___ RECORDS TO PROCESS ___

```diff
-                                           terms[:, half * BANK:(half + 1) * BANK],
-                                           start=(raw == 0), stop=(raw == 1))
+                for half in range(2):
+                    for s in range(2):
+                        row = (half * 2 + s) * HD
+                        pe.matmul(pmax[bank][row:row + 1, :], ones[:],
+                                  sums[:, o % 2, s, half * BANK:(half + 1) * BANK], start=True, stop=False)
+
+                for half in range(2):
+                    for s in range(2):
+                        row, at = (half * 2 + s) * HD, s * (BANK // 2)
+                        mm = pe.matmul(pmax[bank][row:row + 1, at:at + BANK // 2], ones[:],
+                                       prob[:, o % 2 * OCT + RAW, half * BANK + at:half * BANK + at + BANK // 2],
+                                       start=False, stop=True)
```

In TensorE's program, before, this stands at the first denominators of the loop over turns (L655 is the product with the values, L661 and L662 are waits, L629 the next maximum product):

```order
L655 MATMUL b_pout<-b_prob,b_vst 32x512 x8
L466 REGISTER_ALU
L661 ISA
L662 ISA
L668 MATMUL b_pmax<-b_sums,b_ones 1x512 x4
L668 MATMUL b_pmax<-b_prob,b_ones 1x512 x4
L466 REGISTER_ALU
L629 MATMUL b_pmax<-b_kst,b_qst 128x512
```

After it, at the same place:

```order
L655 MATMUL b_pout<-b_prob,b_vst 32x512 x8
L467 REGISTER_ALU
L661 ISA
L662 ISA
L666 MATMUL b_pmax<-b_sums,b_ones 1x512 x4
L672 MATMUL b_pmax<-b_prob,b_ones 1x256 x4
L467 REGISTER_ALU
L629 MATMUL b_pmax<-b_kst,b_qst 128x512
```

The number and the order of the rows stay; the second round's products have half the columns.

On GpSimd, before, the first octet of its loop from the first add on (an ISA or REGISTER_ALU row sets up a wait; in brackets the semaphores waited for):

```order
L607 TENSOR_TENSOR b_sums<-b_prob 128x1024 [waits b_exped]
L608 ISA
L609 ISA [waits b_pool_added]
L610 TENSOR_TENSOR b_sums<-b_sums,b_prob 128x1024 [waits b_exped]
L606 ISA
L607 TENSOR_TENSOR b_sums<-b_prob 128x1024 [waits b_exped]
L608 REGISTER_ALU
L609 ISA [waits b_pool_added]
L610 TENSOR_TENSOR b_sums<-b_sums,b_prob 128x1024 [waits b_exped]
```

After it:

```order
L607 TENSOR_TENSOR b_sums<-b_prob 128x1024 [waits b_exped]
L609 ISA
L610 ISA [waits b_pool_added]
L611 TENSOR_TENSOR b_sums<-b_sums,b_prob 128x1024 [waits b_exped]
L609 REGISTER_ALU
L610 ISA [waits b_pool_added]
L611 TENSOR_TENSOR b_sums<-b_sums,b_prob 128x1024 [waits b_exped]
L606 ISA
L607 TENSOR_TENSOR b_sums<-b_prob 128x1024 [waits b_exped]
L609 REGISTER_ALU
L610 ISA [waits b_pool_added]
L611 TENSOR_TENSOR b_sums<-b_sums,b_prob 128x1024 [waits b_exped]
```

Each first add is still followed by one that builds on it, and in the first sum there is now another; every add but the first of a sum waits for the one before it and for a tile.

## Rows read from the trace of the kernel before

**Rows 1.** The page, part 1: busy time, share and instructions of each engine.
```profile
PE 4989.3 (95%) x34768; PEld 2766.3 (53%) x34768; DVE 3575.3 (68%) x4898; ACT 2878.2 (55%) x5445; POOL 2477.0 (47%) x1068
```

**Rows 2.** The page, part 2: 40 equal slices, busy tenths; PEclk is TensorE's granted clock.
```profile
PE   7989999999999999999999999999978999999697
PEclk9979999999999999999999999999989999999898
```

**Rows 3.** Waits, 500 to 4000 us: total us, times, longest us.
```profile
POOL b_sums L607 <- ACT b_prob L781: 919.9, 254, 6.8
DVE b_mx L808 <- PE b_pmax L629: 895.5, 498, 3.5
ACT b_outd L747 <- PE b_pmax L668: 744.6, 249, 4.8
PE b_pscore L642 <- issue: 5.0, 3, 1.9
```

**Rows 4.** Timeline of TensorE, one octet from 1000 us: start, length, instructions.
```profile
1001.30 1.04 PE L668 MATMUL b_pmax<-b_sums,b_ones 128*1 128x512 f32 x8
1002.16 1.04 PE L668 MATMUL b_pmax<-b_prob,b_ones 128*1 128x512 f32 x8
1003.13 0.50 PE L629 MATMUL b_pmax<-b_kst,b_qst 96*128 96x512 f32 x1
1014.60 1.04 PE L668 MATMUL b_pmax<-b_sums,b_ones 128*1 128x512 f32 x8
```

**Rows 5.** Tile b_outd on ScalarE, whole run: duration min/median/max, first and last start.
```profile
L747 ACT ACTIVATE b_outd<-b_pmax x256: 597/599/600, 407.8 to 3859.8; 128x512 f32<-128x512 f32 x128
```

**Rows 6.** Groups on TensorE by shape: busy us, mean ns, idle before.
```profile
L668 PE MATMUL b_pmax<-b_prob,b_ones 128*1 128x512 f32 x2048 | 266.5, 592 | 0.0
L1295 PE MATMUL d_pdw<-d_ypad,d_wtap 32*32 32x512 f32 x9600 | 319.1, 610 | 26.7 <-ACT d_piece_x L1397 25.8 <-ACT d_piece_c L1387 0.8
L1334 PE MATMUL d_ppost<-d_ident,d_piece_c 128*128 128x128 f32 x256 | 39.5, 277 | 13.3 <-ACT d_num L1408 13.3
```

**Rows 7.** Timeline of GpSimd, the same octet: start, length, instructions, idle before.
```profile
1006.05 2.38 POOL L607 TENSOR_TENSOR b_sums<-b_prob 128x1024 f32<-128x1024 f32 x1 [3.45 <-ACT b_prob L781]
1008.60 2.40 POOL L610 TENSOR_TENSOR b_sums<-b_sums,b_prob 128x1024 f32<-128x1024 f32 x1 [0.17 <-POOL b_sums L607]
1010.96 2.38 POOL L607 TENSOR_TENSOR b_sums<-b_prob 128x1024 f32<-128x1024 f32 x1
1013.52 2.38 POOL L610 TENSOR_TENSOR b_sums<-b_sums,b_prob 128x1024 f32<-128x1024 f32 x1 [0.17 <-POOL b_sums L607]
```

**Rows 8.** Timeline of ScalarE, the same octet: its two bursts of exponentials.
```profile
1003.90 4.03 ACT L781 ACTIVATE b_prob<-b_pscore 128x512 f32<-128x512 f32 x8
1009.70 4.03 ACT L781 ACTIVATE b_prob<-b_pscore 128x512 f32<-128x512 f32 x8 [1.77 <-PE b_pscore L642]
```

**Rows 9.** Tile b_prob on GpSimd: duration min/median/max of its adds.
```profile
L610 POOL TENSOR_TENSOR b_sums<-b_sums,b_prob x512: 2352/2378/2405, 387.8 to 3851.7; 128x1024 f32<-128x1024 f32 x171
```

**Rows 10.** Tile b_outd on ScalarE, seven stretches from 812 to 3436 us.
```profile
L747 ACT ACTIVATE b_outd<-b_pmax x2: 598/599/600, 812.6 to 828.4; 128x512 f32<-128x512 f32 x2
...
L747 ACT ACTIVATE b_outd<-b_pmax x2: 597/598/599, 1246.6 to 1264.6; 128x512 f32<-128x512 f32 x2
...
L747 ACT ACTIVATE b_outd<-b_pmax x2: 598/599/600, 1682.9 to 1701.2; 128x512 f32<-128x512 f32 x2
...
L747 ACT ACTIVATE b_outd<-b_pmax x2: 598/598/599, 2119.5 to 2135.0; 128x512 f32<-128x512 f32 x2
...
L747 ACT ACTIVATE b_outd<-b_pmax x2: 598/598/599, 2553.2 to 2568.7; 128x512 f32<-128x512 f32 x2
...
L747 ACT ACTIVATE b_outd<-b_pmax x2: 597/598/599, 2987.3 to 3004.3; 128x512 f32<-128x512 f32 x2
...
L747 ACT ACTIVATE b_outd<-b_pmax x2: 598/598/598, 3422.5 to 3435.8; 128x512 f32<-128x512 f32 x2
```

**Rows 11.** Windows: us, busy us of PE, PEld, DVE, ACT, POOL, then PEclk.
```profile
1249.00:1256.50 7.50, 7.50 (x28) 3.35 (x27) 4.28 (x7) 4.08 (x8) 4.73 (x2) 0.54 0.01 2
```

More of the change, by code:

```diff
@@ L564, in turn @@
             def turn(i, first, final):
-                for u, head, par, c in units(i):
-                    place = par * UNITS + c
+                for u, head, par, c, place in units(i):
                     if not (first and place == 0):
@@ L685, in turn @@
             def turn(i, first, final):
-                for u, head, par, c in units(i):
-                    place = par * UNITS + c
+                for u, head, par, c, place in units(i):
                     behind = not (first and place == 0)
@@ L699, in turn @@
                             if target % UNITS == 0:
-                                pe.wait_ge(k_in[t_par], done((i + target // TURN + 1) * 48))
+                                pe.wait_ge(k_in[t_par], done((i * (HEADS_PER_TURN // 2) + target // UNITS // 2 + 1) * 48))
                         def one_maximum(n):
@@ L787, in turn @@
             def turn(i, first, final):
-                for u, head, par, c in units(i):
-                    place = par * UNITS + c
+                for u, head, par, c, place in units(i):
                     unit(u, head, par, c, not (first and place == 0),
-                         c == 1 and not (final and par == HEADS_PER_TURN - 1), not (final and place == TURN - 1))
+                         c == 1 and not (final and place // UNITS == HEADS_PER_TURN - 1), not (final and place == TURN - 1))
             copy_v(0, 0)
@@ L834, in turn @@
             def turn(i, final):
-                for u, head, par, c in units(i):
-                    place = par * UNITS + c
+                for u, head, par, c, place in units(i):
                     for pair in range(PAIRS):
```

___

Wherever "loop" occurs in the entries above, copy the line it sits on.

In TensorE's program, before, this stands at the first denominators of the loop over turns (L655 is the product with the values, L661 and L662 are waits, L629 the next maximum product):
On GpSimd, before, the first octet of its loop from the first add on (an ISA or REGISTER_ALU row sets up a wait; in brackets the semaphores waited for):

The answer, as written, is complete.